GRUB Through a slip of the mental gears, I confused a few people
last week by seeming to imply that the derived adjective "grubby",
meaning grimy or covered with dirt, is now not a common English
term. And the noun "grub", a small chorus of Antipodean voices
tells me, survives in Australia as a term for a dirty person.
MURPHY'S LAW Several, presumably American, subscribers asked if
the British equivalent I quoted, Sod's law, also referred to a real
person. Though sod is turf everywhere, it's a coarse slang term for
an unpleasant or obnoxious person in Britain and most Commonwealth
countries, a suitable figure to attach the law to (it's short for
"sodomite"). Some British e-mailers queried whether Sod's law is
really the same as Murphy's law (though my reference works say it
is); for example, Tim Lodge defined it in these subtly different
terms: "If an event has more than one possible outcome, the least
desirable outcome is the one most likely to occur".

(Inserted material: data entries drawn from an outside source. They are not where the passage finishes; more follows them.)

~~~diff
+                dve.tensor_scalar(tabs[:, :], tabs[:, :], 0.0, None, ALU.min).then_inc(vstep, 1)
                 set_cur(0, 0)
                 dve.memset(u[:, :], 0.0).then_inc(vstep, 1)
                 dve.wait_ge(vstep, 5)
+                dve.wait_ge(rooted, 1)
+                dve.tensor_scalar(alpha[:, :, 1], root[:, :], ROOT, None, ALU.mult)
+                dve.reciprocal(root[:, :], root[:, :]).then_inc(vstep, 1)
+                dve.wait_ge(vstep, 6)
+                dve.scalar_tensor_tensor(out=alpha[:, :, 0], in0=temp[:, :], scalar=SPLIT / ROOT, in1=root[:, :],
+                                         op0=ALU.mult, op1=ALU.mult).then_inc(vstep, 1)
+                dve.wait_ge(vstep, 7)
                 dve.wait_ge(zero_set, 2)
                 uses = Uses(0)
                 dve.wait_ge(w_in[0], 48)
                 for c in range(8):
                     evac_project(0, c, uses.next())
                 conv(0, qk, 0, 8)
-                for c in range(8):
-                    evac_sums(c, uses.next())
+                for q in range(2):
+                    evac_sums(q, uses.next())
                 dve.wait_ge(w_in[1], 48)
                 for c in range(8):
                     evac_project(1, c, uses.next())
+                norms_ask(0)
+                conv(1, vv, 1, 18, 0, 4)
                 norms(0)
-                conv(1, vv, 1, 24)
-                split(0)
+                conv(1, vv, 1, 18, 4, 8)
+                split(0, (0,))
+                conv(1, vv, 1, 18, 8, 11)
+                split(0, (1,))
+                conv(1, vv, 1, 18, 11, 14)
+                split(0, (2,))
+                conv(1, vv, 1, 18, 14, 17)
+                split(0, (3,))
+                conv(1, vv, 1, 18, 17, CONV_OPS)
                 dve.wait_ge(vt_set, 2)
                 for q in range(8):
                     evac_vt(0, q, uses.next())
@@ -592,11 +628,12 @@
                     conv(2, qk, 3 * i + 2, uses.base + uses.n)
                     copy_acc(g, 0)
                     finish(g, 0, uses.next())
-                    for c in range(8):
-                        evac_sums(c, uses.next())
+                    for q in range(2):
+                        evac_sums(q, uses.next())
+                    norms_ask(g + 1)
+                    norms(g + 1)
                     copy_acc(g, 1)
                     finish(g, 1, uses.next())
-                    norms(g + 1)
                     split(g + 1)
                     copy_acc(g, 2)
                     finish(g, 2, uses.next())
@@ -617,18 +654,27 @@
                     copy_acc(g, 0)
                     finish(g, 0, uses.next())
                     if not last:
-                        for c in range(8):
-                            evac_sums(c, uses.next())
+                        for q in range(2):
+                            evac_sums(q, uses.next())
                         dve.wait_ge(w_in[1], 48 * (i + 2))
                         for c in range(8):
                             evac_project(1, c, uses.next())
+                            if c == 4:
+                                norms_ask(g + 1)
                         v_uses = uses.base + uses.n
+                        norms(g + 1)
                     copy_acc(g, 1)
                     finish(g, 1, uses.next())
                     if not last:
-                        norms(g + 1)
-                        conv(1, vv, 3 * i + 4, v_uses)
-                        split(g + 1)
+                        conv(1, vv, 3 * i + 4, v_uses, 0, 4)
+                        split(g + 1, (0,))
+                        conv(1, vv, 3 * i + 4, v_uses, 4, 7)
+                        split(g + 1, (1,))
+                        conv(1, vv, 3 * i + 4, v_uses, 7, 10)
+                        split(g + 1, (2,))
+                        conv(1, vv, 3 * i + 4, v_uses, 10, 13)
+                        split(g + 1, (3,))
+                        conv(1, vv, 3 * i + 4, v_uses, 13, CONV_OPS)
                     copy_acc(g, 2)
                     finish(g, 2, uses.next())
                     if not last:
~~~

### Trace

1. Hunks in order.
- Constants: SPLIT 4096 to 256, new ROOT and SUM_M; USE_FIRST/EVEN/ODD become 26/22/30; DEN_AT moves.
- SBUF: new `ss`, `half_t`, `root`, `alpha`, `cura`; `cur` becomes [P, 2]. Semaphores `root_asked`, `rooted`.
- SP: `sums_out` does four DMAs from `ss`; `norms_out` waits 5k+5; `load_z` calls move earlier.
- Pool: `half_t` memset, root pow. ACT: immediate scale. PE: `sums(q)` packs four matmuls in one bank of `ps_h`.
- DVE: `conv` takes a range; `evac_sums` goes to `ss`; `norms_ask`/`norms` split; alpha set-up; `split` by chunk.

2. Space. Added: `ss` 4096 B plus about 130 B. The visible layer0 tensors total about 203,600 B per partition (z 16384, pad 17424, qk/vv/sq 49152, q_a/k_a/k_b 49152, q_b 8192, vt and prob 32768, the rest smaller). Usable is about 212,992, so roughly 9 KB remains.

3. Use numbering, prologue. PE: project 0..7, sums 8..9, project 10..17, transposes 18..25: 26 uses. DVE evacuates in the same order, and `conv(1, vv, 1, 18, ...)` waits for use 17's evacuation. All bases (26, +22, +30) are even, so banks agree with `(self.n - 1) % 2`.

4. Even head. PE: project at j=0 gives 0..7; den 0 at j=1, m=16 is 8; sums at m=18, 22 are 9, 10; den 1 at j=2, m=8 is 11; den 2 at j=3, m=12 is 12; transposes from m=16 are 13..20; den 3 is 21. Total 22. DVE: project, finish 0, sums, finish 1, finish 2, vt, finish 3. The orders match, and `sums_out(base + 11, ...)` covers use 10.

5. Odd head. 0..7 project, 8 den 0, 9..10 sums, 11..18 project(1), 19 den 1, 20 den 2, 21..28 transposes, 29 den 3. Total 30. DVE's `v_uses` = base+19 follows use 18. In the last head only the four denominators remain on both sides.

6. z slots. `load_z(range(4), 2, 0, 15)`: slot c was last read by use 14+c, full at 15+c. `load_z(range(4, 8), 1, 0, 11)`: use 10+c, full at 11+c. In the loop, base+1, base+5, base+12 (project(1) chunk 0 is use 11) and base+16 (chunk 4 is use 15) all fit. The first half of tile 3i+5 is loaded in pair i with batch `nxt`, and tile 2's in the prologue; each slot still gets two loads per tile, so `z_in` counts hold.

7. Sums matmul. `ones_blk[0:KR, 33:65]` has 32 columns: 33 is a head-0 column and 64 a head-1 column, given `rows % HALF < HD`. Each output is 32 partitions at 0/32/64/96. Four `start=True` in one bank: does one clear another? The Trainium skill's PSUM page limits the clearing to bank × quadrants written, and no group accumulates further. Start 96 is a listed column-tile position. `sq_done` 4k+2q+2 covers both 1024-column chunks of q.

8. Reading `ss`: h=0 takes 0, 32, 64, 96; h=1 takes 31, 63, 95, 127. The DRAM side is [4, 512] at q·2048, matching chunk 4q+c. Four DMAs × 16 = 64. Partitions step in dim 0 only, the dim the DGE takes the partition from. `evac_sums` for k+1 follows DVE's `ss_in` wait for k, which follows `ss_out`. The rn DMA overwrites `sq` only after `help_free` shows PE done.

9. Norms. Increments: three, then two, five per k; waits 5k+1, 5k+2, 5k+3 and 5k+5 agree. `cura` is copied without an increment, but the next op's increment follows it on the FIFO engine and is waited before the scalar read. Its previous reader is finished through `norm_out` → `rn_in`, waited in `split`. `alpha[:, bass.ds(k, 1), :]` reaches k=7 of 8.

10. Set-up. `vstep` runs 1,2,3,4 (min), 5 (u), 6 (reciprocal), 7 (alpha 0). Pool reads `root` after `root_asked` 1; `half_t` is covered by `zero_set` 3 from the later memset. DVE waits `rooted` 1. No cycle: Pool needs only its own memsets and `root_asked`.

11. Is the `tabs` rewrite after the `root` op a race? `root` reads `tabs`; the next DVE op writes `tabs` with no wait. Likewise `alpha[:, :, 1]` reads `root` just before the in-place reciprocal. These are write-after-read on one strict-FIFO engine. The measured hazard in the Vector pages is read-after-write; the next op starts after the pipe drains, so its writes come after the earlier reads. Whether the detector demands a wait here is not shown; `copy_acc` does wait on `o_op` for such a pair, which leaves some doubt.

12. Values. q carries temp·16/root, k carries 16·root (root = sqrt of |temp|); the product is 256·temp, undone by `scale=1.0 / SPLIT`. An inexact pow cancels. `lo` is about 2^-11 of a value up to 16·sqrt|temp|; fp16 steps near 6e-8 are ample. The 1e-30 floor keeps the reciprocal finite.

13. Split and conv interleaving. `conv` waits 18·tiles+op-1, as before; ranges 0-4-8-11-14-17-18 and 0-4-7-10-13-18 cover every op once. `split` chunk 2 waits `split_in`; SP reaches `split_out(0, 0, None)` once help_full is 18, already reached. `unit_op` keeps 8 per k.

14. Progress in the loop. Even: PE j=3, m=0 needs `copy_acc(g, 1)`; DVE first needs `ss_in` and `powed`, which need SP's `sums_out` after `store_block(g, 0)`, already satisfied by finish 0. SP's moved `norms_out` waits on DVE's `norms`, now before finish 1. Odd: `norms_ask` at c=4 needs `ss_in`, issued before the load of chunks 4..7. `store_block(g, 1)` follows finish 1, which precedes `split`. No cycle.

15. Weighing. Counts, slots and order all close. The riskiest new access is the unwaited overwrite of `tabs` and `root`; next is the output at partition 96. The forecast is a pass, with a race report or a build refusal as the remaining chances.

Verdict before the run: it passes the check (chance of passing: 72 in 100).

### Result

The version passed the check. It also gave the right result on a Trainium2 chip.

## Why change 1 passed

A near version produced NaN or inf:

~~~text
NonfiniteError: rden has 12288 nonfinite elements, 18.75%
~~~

Several subscribers took the opportunity to tweak the old lion's
tail by criticising the first paragraph of the piece, which read
"The Ig Nobels are a tongue-in-cheek alternative to the real Nobel
Prizes, which celebrate 'all that is bizarre, weird and improbable
in real-life scientific research' and which honour those whose
achievements 'cannot or should not be reproduced'". OK, so it's
possible to read it so that the description refers to the real
Nobels, but how many of you really, truly, honestly thought that
was what I meant to say?
SIC! This section returns by popular request. Pedants who wish to
exhibit their mastery of English prose may, instead of criticising
my writing, turn their attention to the failings of third parties.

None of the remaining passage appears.